A similar character flaw exists in business around a concept called sunk cost fallacy where a previous large investment is allowed to substantially influence future decision-making lest the previous investment might be squandered. The idea that the investment will be lost is not accurate. The investment has already been made and cannot be recaptured regardless of what future decisions are ultimately made. This is a hard concept to rectify intellectually and often emotionally, but failure to act with some level of indifference toward a previous investment often prevents organizations from making the correct choices in a dynamic marketplace.
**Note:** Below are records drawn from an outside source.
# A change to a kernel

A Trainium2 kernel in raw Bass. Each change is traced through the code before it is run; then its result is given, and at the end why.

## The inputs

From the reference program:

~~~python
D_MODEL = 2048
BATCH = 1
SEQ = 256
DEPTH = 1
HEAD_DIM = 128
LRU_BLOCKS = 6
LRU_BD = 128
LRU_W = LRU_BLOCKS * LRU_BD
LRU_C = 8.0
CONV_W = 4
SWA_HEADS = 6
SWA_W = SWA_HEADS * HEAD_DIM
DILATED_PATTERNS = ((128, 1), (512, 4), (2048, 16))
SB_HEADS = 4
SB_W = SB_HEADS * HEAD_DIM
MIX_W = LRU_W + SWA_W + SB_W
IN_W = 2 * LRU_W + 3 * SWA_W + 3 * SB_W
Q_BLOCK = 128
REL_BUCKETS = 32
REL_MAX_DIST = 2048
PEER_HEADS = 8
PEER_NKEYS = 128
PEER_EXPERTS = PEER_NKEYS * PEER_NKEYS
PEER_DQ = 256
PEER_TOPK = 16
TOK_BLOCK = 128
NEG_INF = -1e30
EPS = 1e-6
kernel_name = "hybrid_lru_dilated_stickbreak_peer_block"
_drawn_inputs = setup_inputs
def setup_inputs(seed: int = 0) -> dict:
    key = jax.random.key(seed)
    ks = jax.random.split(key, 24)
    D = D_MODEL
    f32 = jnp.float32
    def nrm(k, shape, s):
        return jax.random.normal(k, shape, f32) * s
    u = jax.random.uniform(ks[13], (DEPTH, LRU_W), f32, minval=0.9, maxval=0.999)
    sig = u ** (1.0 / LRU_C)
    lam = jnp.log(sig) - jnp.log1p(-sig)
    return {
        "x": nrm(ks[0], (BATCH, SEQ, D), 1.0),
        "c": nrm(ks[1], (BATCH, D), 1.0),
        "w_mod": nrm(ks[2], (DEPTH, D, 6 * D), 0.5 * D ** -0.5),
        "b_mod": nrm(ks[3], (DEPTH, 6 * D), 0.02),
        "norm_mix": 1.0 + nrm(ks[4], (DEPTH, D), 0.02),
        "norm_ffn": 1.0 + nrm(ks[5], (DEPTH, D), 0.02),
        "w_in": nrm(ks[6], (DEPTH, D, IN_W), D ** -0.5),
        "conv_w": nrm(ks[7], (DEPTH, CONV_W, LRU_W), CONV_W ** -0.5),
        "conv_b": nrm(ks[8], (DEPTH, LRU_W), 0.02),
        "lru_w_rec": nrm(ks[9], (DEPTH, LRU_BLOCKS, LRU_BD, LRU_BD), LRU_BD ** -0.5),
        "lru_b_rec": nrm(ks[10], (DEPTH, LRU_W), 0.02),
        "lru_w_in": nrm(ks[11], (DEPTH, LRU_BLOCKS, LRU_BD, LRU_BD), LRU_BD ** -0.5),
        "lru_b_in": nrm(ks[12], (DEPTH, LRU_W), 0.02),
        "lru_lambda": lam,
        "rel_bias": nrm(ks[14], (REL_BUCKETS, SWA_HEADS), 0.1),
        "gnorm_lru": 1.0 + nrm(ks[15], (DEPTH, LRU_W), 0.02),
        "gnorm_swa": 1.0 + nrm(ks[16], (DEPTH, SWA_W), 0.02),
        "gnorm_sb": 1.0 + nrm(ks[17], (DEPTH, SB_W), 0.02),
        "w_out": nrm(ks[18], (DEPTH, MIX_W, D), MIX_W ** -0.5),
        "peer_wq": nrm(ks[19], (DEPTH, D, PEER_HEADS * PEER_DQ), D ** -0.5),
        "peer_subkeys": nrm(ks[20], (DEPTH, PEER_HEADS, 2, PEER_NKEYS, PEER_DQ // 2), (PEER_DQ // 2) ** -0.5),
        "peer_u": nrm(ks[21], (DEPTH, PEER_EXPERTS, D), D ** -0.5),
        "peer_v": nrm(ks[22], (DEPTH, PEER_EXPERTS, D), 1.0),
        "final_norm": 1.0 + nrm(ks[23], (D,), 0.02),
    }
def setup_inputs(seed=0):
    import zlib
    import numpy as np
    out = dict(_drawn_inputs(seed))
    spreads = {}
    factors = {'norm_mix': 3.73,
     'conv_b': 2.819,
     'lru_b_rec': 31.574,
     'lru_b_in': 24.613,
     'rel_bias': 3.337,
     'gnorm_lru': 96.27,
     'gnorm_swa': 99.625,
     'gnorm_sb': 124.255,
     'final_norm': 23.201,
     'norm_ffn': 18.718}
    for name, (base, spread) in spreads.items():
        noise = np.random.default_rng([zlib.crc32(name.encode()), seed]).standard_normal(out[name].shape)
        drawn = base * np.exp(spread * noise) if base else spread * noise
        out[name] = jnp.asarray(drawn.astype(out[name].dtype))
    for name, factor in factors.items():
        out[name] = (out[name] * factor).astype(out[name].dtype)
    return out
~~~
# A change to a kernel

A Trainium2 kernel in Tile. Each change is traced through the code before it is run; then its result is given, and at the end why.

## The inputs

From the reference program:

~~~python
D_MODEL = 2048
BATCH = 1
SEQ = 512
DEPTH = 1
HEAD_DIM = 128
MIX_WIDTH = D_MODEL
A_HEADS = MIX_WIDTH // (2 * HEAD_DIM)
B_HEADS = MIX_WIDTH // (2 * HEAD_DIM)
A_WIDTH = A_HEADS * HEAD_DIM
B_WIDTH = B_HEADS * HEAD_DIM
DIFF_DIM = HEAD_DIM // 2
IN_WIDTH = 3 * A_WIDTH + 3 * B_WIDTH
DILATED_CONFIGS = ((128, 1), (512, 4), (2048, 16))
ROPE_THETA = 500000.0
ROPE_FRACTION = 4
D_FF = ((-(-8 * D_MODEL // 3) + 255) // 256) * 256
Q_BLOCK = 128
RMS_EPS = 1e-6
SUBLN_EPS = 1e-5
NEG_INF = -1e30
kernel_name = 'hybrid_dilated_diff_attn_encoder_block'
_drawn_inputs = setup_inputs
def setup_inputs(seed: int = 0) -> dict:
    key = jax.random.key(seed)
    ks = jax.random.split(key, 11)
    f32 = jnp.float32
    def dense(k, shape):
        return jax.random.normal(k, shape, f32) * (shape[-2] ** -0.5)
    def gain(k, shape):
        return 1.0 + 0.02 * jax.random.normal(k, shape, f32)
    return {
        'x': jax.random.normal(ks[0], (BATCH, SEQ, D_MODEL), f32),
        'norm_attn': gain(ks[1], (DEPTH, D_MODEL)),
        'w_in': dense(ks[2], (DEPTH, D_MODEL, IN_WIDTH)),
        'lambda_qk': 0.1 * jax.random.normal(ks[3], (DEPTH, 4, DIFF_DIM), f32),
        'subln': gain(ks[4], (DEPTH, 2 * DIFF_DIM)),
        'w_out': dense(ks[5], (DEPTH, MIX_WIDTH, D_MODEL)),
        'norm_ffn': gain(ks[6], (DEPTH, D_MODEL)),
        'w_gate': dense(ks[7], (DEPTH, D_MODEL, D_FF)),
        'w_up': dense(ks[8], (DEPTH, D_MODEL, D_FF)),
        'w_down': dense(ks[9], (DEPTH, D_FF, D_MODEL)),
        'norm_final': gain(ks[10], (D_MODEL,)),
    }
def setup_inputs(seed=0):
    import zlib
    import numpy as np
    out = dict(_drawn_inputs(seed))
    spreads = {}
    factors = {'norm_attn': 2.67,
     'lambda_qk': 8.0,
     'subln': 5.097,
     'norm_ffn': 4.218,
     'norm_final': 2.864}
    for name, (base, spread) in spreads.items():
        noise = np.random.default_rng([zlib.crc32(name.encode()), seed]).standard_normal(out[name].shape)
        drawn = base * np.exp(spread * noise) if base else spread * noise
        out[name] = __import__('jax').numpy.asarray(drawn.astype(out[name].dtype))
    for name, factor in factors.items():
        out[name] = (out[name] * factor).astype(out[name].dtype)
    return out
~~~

Put differently, organizations (and people) are willing to tether their future to the past in part because they don’t want to be proven wrong about previous choices.
It’s important to recognize that being indifferent toward closely held memories, decisions, and values doesn’t diminish them. Indeed, it makes them more valuable as you can see them through a much richer lens. You are able to recognize with gratitude how they have helped shape you within the changing context of our world, and to better adapt - dare I say change - to more boldly face tomorrow’s challenges. This isn’t abandonment of the past, but rather an acknowledgement that your full story hasn’t been written yet.
This brings me back to the current issues playing out within schools, and in a particular way within Catholic schools which have a deep and necessary rootedness in the Church and in their local communities that cannot be ignored. These schools attract certain kinds of people as teachers and leaders whose desire it is to form young men and women of competence, conscience and compassionate commitment. Parents share that same desire for their children. Alumni and benefactors too. Yet somehow, when confronted with difficult situations, we fail to recognize that we’re on the same team with the same goal. Rather than seeking to “put a good interpretation on a statement (or action)” of a school leader, Board member, teacher, coach, OR parent, we immediately demonize, thus reducing the other to enemy rather than collaborator in mission.
Charity and indifference matter. I previously wrote about the need for listening with an open mind, an open heart, and an open will. Even the most polarizing experiences are opportunities for learning, but only if we allow the spirit to move within us, and we are willing to give each other the benefit of the doubt.
So give a neighbor a break today. Really. Give a neighbor a break.